According to our investigation, there were no differences in global PS values before and after PVR in adult patients with surgically repaired TOF. Furthermore, GCS and GLS were unchanged before and after PVR. Our results are in line with those of previous research [6]. Therefore, PVR in patients with repaired TOF led to no changes in RV global PS. There were no differences in global PS between the patients after PVR and the control group, although the RV volume parameters were not normalized. This may indicate that RV myocardial motility is maintained by remodeling, corresponding to long-term pressure overloading. The mean RV ESVi in the patients before PVR was 94 mL/m2, which corresponds to the previously reported adaptive RV remodeling conditions (73 to 113 mL/m2) [13]. Furthermore, in RV pressure overload, it is mainly the middle myocardial layer that hypertrophies [14, 15]. The RV in patients with adapted remodeling is similar to the normal left ventricle, which has a well-developed middle circumferential layer [16]. Thus, the increase in the circumferential fiber mass may also contribute to the predominant circumferential RV free-wall shortening.

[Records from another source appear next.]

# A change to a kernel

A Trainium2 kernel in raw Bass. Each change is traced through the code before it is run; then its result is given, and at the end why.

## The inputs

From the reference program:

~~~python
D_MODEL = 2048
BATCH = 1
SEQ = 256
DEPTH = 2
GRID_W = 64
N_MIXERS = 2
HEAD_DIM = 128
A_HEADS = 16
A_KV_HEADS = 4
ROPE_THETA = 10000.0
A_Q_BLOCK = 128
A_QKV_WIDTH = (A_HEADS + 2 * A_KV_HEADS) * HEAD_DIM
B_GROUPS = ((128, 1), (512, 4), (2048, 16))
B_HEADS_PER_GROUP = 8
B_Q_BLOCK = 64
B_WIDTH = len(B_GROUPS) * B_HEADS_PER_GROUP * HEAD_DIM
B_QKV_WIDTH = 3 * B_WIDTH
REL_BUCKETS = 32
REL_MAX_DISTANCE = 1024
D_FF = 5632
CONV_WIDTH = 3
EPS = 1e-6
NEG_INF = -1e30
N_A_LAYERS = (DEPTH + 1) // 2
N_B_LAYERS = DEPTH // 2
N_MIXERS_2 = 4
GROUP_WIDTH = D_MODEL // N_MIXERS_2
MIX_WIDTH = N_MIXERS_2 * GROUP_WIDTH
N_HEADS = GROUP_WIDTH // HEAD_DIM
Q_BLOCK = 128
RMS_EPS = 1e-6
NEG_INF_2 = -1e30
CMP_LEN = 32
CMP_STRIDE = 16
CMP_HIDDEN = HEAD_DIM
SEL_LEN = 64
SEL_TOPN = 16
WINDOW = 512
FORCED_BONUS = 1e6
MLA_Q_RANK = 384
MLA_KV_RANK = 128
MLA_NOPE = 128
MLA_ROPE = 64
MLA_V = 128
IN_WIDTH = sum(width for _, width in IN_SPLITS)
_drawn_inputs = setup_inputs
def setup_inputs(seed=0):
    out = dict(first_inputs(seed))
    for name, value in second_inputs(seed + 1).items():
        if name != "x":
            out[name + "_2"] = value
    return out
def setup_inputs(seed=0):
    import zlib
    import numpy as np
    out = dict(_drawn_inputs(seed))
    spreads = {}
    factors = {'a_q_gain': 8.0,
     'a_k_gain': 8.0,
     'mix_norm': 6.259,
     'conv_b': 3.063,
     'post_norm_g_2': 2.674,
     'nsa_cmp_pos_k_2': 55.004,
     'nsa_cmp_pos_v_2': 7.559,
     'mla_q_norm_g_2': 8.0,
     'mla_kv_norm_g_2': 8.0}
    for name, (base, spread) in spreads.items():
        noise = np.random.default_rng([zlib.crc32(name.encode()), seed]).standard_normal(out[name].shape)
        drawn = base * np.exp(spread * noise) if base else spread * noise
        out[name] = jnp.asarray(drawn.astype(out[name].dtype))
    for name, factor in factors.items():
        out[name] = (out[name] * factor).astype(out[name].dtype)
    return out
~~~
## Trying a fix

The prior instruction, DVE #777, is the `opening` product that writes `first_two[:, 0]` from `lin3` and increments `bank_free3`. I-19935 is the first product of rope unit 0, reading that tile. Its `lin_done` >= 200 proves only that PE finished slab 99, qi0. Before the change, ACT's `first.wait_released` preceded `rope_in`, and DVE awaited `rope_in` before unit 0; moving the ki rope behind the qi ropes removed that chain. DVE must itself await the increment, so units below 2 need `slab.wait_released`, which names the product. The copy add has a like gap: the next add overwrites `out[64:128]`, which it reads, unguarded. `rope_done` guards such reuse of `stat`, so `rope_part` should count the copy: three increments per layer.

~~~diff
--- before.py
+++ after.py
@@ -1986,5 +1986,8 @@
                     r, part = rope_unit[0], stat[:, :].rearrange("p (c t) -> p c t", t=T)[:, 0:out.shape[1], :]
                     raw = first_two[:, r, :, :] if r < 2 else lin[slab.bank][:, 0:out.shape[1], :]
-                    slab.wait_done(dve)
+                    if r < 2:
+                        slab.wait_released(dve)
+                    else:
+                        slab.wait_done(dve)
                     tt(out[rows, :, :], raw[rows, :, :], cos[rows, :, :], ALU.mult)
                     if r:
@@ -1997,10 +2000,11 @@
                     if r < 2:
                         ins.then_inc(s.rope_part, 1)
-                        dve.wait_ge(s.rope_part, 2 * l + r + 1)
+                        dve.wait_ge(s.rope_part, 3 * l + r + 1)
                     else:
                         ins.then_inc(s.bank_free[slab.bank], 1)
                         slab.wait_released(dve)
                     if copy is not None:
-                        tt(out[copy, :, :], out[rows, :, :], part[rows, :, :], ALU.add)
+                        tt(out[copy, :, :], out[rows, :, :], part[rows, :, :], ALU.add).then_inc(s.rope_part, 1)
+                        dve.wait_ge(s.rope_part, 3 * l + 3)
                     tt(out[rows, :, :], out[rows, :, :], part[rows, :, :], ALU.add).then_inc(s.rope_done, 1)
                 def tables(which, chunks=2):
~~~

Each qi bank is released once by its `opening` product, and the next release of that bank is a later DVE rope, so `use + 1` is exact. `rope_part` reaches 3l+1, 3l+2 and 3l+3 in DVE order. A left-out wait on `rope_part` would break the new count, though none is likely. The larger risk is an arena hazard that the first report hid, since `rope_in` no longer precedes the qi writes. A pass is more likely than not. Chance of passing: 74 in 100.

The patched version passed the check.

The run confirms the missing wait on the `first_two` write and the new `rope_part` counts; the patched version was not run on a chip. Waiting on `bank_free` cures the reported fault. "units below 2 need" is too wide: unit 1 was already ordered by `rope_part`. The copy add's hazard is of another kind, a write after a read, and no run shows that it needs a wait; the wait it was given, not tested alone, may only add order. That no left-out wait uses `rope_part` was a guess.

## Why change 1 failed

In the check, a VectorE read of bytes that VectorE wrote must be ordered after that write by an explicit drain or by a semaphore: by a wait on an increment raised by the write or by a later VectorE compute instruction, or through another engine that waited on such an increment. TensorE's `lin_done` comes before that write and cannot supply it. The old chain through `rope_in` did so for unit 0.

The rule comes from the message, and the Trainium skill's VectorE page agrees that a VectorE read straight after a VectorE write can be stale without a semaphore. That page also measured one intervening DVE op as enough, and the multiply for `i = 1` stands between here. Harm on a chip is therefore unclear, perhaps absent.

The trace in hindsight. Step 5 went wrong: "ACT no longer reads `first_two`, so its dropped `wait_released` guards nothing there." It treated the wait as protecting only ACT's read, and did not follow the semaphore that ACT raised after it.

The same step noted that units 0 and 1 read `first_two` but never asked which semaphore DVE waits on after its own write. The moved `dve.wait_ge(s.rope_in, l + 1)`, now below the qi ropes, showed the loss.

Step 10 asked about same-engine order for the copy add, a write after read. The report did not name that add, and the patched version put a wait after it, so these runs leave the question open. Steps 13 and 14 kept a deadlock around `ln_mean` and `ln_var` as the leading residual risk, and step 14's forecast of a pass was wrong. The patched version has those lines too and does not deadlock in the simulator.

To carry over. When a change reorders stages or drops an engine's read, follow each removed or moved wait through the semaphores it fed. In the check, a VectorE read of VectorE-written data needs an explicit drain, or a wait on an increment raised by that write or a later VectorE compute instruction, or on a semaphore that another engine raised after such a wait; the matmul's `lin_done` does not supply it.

According to our results, increased GCS and decreased GLS in the TOF group relative to the control group were consistent with these reports. Furthermore, our results suggest that even if the RV volume is reduced by PVR, there is no reverse remodeling of myocardial motion 1 year after the surgery. Earlier surgical intervention might be preferable to prevent myocardial remodeling.
In clinical situations, pressure parameters derived from cardiac catheterization are important indicators for PVR. We found that CMR-derived GPSmin and GPSmax were significantly correlated. The advantage of CMR with respect to cardiac catheterization is its accurate volume measurement and low invasiveness. However, its weakness is an inability to measure the pressure in the cardiac cavity or blood vessels. Surgical indications for PVR include volumetric parameters (e.g., RV dilatation) and pressure parameters (e.g., RVP/LVP). The estimation of pressure-derived parameters using our method has the potential to overcome CMR’s weakness. Because our strain analysis requires only short-axis cine CMR, a well-established method without the need for additional imaging, a wider range of applications could be expected.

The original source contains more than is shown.